WORK ORDER:
Your job with the data below is to output exactly the lines from the one holding "may be a list." down to the one holding "copies are reordered.", both included, and no others.

Excerpts from a dataset
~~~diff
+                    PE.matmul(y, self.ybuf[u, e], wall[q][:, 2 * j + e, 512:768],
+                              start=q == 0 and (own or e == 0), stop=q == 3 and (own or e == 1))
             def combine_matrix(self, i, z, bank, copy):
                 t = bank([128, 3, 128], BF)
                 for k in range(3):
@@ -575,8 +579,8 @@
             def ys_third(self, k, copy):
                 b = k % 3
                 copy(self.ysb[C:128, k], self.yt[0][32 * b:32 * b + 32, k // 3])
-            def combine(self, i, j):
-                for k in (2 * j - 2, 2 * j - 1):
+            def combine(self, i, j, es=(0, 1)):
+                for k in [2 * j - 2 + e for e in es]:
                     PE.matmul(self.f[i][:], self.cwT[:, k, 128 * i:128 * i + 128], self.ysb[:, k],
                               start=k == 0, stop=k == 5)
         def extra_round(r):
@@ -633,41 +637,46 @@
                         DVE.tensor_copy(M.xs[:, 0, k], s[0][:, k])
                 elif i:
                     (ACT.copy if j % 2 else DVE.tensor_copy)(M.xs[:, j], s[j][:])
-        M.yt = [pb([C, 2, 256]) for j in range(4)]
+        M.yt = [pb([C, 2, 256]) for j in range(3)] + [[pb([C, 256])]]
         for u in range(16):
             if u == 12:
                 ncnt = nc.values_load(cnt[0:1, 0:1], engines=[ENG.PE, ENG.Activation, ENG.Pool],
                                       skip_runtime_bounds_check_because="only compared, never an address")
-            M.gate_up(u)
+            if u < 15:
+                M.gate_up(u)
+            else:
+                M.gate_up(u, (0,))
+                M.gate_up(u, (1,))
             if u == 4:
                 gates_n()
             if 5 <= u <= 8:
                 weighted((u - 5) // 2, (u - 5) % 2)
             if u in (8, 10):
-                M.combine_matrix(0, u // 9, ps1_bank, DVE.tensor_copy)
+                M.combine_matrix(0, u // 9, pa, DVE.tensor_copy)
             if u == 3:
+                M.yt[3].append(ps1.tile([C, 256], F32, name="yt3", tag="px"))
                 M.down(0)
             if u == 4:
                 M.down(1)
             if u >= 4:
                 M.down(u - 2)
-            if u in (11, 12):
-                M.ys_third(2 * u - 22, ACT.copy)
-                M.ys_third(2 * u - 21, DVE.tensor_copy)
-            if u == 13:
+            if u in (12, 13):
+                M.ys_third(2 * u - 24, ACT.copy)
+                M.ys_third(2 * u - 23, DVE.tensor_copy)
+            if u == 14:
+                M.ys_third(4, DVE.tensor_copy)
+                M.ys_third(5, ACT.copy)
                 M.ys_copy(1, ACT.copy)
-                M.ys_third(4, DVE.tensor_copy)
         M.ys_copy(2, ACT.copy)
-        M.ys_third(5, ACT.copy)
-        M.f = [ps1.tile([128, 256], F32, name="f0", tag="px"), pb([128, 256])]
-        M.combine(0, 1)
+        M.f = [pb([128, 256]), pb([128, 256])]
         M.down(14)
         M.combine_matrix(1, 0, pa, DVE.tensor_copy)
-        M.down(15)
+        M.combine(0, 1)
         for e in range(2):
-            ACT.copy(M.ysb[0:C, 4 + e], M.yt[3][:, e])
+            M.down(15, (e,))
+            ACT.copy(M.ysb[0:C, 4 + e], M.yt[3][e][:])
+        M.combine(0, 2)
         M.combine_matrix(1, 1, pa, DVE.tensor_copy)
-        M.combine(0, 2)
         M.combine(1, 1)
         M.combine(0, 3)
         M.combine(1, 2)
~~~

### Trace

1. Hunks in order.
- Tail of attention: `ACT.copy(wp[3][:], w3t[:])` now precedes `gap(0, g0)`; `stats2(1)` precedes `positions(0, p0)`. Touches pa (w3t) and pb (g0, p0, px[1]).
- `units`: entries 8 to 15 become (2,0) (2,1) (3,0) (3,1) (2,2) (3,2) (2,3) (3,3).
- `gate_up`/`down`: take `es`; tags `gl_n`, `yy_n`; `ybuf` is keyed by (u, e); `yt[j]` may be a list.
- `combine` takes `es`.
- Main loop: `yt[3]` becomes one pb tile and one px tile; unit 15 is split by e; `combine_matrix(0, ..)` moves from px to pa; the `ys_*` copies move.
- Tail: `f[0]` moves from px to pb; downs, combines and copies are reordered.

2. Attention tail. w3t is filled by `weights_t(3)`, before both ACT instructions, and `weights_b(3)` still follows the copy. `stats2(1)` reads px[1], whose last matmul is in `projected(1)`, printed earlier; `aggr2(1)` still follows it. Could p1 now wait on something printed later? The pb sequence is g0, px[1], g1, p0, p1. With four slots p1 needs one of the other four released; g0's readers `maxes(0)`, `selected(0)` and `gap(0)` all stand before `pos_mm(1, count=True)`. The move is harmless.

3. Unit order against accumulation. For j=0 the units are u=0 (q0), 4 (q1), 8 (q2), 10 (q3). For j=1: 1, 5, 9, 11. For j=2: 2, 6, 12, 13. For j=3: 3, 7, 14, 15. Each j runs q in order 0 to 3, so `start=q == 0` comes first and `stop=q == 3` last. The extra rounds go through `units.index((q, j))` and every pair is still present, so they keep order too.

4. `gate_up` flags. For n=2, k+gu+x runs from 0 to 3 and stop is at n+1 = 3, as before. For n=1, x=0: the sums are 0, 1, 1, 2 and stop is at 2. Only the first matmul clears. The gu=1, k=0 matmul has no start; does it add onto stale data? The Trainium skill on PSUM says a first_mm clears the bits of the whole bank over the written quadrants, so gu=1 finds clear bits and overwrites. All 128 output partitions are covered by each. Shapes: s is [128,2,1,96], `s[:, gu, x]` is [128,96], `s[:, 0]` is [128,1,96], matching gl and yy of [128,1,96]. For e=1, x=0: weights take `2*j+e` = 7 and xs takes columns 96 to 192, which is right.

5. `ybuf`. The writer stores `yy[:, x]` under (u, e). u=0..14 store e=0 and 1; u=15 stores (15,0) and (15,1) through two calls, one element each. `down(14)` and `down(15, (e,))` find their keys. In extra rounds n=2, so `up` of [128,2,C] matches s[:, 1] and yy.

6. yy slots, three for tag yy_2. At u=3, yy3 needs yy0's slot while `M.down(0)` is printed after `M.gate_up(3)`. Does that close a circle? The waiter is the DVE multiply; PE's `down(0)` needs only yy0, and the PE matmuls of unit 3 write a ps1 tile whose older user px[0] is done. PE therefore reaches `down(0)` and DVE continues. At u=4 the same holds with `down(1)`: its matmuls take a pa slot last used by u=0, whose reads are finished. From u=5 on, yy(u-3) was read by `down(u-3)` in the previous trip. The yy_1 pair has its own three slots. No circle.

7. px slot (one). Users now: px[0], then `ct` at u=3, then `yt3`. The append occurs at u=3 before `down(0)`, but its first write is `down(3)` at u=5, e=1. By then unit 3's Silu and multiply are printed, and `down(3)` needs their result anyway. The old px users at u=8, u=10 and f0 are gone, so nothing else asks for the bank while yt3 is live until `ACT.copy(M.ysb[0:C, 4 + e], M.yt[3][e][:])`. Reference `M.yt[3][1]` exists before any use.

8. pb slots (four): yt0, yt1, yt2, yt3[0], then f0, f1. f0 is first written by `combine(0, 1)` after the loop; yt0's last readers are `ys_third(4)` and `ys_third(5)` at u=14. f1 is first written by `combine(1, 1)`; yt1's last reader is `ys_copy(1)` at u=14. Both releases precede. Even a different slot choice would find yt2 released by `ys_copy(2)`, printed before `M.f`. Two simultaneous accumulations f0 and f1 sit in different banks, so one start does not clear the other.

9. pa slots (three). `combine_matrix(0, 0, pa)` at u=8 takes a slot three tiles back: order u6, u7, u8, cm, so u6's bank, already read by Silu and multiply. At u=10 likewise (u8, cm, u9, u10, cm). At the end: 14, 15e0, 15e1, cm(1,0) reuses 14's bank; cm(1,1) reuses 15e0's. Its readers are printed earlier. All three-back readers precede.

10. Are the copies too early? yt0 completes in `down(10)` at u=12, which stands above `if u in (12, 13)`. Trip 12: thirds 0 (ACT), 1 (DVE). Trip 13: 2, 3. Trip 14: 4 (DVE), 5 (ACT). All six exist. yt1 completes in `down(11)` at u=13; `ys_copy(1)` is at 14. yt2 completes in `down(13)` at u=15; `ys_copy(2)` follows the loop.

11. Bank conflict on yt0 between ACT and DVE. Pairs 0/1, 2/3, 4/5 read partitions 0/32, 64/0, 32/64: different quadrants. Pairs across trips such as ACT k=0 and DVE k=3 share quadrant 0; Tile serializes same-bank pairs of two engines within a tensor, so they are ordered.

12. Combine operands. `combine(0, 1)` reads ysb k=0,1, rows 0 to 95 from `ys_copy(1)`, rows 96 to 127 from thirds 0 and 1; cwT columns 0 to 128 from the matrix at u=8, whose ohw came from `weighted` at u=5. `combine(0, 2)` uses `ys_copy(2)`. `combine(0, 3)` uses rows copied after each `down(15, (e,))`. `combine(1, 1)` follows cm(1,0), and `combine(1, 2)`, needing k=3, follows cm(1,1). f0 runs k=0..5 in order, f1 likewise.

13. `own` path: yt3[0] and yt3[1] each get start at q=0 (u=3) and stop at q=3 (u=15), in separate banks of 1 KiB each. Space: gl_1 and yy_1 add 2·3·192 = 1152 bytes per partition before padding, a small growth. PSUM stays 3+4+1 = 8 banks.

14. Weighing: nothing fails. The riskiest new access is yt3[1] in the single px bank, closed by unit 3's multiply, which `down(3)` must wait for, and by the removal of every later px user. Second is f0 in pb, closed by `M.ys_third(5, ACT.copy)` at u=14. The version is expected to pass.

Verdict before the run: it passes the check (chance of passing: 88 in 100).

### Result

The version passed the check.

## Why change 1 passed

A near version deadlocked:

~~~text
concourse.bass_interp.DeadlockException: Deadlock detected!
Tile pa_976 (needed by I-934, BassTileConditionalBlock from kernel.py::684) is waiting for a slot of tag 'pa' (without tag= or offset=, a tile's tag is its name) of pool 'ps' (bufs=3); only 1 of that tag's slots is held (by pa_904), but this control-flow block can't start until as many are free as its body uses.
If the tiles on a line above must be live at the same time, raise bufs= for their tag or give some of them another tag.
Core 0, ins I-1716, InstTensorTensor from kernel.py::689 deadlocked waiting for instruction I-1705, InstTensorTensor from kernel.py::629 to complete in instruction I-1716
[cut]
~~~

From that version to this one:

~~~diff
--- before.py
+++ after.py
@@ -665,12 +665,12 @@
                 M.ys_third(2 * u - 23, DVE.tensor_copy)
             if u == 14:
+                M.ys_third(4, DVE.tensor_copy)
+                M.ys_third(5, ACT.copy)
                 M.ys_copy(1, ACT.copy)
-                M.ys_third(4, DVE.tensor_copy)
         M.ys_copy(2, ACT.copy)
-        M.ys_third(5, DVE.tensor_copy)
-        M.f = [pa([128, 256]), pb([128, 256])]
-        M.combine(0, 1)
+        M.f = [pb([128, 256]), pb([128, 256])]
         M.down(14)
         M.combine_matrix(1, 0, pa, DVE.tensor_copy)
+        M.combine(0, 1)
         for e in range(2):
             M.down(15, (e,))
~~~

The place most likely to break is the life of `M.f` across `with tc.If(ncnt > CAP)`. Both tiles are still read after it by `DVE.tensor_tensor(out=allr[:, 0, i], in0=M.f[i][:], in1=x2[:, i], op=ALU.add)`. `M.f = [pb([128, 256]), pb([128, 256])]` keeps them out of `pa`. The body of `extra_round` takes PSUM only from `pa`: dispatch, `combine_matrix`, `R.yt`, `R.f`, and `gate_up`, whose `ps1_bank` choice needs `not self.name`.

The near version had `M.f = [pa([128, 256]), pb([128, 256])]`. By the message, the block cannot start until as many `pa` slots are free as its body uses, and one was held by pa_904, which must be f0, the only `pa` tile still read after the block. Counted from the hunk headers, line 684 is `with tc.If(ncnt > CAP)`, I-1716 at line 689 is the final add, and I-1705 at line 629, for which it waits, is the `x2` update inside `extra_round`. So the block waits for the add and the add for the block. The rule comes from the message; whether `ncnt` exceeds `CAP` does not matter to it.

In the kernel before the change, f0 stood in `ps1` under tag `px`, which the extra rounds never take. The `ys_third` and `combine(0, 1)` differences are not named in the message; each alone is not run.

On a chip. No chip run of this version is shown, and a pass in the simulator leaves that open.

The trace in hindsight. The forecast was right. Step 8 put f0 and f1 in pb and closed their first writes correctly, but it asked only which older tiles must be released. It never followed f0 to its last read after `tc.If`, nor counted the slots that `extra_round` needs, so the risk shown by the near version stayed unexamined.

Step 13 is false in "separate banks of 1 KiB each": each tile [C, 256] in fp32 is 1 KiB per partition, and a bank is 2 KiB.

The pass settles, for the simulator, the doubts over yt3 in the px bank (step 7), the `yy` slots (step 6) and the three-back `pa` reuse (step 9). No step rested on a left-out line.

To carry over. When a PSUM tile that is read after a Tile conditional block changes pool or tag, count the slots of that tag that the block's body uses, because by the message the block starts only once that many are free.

SOLUTION FOR THIS TASK:
- `gate_up`/`down`: take `es`; tags `gl_n`, `yy_n`; `ybuf` is keyed by (u, e); `yt[j]` may be a list.
- `combine` takes `es`.
- Main loop: `yt[3]` becomes one pb tile and one px tile; unit 15 is split by e; `combine_matrix(0, ..)` moves from px to pa; the `ys_*` copies move.
- Tail: `f[0]` moves from px to pb; downs, combines and copies are reordered.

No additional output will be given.